If you have multiple sets of data (e.g.: music, images, documents, movies, ...) and you use these on more then one system ( e.g. a laptop and a file server) then you probably also have some 'rules' on how you use these on your systems. For example after capturing new images you maybe put them on your laptop first but you like to sync them to your file server frequently. On the other hand you also want all your high-res images (stored on the server) available for editing on the laptop, and to make it more complicated you might have the same images in a smaller format on your server (for gallery programs etc.) and want these (or a select few albums of them) available on the road.

The more different types of data you have and the more you have specific work flows the harder it becomes to keep your data as up to date as possible and consistent on your boxes. You could manually rsync/(s)cp your data but you end up in having a mess (at least that's how it turned out on my boxes). Putting everything under version control is great for text files and such, but it's not an option for bigger (binary) files.

I wanted to keep all my stuff neatly organised in my home directories and I want to create good work flows with as minimum hassle as possible, so I decided to write DDM: the Distributed Data Manager.

Disclaimer

The code is far from finished. Some features are still missing and there will be bugs in it. I'm even still thinking about the concepts themselves.
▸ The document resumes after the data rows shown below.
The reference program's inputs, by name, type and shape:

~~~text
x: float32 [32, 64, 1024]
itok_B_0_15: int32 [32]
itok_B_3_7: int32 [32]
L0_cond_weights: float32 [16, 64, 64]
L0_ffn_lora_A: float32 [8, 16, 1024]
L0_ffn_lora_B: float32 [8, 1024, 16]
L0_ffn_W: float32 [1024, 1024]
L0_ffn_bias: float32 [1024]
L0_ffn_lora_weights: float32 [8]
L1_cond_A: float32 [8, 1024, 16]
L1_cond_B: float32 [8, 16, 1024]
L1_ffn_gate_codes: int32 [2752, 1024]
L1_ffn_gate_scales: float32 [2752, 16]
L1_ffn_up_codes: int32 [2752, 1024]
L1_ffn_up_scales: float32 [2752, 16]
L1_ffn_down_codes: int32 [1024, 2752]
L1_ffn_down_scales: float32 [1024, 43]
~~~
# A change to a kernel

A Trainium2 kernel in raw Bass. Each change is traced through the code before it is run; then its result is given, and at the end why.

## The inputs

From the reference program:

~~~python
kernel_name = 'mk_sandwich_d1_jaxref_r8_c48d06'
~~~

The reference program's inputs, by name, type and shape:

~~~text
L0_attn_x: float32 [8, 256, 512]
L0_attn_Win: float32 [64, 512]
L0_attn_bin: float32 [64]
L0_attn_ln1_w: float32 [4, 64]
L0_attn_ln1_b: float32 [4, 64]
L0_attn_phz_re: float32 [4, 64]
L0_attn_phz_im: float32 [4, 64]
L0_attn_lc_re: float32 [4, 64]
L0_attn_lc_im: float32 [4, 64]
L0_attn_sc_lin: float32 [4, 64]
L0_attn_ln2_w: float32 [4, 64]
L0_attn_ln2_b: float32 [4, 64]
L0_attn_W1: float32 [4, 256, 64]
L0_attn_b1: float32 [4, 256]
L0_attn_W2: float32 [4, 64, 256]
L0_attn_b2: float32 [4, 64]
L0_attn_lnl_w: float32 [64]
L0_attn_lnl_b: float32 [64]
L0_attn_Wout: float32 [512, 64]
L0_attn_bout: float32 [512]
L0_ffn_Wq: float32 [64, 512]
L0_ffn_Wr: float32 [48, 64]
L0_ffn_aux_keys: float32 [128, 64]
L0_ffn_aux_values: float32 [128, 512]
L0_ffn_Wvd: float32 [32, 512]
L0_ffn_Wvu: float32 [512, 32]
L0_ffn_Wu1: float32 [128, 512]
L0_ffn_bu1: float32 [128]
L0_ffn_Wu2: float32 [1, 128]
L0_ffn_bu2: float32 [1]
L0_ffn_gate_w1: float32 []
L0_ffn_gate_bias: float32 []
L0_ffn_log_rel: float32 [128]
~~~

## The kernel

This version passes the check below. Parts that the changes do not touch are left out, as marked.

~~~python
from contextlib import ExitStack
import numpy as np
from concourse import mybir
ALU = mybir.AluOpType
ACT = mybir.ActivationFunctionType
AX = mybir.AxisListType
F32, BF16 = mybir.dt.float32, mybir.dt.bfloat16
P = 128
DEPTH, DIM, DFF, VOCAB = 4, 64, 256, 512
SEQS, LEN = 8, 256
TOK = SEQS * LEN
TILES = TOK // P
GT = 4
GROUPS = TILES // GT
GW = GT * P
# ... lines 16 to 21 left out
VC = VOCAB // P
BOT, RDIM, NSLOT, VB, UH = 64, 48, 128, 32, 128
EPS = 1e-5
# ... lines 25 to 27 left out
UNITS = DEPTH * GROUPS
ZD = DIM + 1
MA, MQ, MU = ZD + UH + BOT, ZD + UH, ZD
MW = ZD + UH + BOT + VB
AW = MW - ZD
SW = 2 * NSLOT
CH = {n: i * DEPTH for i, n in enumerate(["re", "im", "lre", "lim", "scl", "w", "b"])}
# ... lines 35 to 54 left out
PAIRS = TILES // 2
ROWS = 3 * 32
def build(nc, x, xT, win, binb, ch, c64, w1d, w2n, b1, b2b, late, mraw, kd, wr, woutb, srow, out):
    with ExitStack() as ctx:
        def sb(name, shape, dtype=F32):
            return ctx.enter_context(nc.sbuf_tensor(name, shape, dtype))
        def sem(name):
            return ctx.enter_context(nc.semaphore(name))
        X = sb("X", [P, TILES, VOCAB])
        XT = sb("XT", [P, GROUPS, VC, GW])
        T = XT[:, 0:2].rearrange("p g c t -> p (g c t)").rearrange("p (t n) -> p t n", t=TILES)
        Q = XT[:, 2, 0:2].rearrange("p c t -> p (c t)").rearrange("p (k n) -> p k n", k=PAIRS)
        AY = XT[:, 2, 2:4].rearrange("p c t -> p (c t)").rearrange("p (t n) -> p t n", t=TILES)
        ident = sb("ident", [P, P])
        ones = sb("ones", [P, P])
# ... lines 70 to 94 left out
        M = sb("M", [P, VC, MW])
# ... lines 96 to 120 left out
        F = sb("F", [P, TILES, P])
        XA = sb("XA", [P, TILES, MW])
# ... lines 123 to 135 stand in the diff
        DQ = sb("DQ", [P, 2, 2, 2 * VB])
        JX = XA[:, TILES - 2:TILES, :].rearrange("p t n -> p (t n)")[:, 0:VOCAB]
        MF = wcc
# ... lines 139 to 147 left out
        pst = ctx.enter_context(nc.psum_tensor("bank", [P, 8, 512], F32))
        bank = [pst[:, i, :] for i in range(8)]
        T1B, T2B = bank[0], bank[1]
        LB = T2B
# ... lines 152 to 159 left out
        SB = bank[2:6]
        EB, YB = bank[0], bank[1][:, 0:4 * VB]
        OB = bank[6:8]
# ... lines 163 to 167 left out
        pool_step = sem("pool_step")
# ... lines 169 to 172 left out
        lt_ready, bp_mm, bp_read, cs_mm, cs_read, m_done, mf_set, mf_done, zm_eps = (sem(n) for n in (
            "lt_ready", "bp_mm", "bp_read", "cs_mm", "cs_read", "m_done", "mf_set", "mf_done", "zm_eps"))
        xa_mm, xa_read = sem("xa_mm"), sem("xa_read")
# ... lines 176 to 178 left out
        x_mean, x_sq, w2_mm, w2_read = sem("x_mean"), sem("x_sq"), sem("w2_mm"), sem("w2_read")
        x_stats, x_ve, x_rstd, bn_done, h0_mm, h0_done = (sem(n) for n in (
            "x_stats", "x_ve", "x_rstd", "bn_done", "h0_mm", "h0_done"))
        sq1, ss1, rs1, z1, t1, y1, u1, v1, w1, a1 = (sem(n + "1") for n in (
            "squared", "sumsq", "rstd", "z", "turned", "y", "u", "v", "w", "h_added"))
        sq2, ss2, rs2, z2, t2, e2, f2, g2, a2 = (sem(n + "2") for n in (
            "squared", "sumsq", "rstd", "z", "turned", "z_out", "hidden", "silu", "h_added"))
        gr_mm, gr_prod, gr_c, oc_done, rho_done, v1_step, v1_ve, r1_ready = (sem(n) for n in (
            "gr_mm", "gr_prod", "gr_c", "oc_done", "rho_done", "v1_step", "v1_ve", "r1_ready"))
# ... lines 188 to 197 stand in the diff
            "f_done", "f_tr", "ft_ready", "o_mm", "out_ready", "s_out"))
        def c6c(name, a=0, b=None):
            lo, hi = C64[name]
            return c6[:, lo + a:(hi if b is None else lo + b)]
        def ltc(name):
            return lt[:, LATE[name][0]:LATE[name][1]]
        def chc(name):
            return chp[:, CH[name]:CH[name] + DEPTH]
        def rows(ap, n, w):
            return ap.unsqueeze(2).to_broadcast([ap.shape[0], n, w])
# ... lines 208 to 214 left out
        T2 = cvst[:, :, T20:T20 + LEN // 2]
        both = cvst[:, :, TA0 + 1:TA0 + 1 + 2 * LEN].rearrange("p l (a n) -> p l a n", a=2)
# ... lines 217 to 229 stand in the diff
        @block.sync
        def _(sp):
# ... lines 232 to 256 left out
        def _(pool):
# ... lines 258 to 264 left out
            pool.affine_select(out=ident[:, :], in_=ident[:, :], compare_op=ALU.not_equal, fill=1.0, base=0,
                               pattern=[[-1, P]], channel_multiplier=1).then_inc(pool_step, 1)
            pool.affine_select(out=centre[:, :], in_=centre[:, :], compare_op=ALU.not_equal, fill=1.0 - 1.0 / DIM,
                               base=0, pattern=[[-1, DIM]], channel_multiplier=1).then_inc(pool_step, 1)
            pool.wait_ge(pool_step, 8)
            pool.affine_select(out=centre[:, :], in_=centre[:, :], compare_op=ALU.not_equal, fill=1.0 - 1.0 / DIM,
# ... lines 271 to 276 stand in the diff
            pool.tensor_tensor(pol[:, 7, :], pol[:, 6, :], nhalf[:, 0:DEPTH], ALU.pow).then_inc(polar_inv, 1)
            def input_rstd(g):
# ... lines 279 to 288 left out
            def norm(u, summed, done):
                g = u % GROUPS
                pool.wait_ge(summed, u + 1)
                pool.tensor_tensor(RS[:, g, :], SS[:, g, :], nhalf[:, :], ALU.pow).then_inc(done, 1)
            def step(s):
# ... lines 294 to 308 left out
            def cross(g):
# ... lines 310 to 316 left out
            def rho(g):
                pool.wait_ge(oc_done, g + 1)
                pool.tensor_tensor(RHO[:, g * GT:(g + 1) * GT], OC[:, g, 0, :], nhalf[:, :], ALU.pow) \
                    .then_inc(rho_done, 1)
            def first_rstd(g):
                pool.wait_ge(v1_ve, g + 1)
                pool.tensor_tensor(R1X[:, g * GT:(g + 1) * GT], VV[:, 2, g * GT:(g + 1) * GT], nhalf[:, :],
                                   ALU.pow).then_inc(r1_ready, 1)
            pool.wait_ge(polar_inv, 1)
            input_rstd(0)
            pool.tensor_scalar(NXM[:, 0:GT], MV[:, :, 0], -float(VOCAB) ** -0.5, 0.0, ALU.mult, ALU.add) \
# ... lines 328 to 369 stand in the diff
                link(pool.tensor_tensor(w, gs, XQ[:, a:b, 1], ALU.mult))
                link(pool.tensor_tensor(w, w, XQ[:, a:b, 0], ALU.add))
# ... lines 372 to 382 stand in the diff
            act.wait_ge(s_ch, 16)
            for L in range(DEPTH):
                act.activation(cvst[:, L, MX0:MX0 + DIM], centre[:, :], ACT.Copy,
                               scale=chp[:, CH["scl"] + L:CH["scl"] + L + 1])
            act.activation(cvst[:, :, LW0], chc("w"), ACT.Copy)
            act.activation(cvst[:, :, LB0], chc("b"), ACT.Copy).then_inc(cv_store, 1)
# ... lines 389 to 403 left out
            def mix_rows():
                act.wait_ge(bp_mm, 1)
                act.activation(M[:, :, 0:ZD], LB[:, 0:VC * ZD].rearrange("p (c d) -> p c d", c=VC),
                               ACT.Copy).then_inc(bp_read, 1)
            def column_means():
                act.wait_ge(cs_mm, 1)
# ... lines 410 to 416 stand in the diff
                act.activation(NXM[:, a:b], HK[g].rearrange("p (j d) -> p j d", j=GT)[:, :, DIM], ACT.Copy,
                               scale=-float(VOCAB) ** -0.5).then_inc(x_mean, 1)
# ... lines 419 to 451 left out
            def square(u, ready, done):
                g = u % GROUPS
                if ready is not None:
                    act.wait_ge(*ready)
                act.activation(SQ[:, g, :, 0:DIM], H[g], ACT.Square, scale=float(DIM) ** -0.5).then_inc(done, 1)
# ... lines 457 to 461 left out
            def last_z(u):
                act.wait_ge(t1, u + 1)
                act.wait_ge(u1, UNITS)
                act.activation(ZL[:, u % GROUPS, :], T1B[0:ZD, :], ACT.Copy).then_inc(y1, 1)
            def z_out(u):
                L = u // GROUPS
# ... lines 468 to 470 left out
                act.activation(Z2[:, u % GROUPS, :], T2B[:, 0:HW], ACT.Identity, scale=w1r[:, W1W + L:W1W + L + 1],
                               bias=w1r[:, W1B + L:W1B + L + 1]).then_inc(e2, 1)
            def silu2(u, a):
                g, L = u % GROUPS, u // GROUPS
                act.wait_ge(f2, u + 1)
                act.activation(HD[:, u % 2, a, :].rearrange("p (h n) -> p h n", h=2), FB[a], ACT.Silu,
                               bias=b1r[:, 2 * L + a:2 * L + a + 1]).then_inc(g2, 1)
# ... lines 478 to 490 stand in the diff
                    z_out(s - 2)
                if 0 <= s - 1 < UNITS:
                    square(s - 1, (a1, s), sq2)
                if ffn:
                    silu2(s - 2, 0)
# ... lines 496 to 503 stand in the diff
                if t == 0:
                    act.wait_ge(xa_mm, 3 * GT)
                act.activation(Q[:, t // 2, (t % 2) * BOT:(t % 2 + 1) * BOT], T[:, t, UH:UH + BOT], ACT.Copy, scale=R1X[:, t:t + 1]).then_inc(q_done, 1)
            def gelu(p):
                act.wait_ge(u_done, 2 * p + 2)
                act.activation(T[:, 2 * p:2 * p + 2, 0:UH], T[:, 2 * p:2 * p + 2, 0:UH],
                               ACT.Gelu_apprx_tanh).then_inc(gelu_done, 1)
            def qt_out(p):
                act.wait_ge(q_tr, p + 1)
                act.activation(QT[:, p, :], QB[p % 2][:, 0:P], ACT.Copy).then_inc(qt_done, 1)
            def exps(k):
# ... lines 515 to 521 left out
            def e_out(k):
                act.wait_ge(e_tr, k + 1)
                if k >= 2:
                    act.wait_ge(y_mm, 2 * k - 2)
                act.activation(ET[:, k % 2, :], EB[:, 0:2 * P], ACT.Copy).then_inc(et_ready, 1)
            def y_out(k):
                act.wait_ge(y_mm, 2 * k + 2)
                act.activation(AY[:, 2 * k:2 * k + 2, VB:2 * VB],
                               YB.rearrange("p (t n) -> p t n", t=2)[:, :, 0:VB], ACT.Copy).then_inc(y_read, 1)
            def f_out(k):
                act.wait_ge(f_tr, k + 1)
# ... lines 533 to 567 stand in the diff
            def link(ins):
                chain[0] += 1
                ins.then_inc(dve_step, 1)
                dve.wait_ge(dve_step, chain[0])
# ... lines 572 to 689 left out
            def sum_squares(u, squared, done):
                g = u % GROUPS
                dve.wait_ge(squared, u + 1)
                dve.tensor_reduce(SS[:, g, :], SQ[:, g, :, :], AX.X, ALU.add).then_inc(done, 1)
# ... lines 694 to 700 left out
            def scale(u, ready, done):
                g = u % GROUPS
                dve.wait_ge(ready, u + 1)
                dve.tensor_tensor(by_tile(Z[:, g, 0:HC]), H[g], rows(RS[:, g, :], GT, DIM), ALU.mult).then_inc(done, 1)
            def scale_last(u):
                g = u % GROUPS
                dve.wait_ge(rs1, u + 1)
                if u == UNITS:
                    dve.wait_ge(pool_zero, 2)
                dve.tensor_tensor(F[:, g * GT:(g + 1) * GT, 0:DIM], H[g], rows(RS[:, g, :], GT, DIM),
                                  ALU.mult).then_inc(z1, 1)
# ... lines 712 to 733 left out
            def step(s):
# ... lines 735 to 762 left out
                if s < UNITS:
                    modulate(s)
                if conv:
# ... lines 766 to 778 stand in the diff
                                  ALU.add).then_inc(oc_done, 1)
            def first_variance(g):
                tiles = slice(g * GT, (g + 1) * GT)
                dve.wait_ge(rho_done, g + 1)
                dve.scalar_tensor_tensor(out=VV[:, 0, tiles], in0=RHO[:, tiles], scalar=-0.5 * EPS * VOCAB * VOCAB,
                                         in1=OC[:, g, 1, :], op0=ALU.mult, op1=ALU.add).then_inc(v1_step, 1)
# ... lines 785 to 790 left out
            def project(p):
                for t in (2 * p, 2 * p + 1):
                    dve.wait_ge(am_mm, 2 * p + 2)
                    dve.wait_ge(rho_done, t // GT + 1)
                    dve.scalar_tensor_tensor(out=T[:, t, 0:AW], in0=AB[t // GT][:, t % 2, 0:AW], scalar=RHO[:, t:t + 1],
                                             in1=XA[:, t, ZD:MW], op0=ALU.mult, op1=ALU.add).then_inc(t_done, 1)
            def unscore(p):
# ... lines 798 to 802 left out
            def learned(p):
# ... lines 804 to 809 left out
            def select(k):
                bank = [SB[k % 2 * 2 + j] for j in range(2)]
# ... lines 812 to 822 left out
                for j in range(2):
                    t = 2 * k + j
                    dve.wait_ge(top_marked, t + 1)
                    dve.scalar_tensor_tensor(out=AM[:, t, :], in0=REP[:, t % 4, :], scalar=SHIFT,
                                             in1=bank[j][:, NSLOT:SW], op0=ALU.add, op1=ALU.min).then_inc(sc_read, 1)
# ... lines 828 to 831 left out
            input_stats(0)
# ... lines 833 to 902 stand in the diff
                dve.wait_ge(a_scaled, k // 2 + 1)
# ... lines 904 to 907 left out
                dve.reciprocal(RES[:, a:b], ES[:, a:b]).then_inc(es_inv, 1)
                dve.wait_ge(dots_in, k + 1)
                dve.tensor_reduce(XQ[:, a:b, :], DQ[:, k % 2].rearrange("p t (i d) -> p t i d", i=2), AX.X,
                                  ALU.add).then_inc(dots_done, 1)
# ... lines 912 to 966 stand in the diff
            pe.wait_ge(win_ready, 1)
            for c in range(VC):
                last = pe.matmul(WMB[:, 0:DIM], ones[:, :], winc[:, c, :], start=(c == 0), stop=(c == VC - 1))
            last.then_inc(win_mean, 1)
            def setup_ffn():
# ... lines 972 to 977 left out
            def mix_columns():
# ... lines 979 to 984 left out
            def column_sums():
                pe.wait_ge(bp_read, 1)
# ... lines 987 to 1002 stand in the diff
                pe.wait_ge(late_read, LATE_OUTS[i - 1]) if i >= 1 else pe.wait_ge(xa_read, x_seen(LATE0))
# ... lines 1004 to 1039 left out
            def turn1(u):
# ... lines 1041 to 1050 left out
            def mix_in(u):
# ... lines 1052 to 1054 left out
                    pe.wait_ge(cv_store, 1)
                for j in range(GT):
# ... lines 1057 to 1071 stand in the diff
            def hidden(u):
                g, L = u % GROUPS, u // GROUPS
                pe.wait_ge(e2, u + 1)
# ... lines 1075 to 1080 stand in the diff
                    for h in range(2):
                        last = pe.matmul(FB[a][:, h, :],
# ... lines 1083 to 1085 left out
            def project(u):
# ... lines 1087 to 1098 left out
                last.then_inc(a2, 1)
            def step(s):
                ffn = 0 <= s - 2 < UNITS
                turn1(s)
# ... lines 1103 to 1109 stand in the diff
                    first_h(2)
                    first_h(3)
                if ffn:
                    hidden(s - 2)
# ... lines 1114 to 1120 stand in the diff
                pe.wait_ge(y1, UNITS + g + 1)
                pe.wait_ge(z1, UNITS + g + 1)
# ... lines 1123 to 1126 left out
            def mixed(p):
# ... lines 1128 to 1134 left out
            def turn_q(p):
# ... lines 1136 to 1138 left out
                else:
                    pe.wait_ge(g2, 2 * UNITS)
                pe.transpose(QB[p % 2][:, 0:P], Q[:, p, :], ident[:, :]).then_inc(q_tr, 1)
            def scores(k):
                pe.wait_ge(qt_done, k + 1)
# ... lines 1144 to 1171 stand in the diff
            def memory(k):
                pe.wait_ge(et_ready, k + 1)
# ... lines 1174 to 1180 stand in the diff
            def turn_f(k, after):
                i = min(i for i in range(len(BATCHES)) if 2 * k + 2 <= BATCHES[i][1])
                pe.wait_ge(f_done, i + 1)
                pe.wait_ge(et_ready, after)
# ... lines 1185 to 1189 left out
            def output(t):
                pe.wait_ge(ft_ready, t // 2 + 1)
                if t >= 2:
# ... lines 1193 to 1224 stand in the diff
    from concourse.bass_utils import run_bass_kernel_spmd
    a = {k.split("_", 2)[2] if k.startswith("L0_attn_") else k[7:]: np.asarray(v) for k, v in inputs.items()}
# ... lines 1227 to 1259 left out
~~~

Don't blame me if ddm deletes the wrong files or causes your computer to blow up.

Concepts

DDM is a bash script that manages your data, distributed over multiple (*nix) systems. You tell it how you want to work with your data and ddm will do the copying, deleting, syncing, committing, updating, ... for you.
It uses simple things like cp, rsync and svn for this.
Configuration is done through simple text files that will be sourced.

Ddm works with repositories: these are data stores on your server which should never be edited by hand. A repository can be a svn repository or something as simple as a directory shared over the network ( through NFS, SMB, ... )

I highly recommend autoFS as auto mounter. It is very easy, yet powerful and flexible.

Vocabulary

repotype: the type of your repo. currently this is either 'svn' (subversion) or 'vfs' ( any position in your VFS, the underlying technology is up to you. although autofs+nfs will be most useful)
dataset name: The name of your dataset. e.g. 'movies'
dataset type (see below)
action: commit, update, checkout

Dataset types

selection: a copy of a subset of the data in the repo (e.g. your favourite movies of all your movies)
buffer: temporary storage to be flushed to the repo regularly (e.g. new images or stuff you just downloaded)
copy: (default): a copy of all content in the repo (an svn working copy or a directory using rsync)
extension: contains unique content that you don't want on your server (e.g. temporary files)
direct: a (symlink to a) local mount point for a remote location. useful for big collections

So basically you tell ddm to perform an action on a dataset of a specific type.
Note that some actions wouldn't make sense for some dataset types ( e.g. commit on a selection or extension) and thus don't need to be implemented, while others perform really basic operations (an update of a vfs copy is just an rsync) or just wrap around something else (notably the svn actions just wrap around the svn tool)
Keep in mind though that everything can be overridden through .ddm files in dataset directories.

Configuration

Ddm is configured through:

a .ddm file in your home directory. (needed)
a .ddm file in your dataset directories (optional)
the directory name of your dataset (read on) (optional)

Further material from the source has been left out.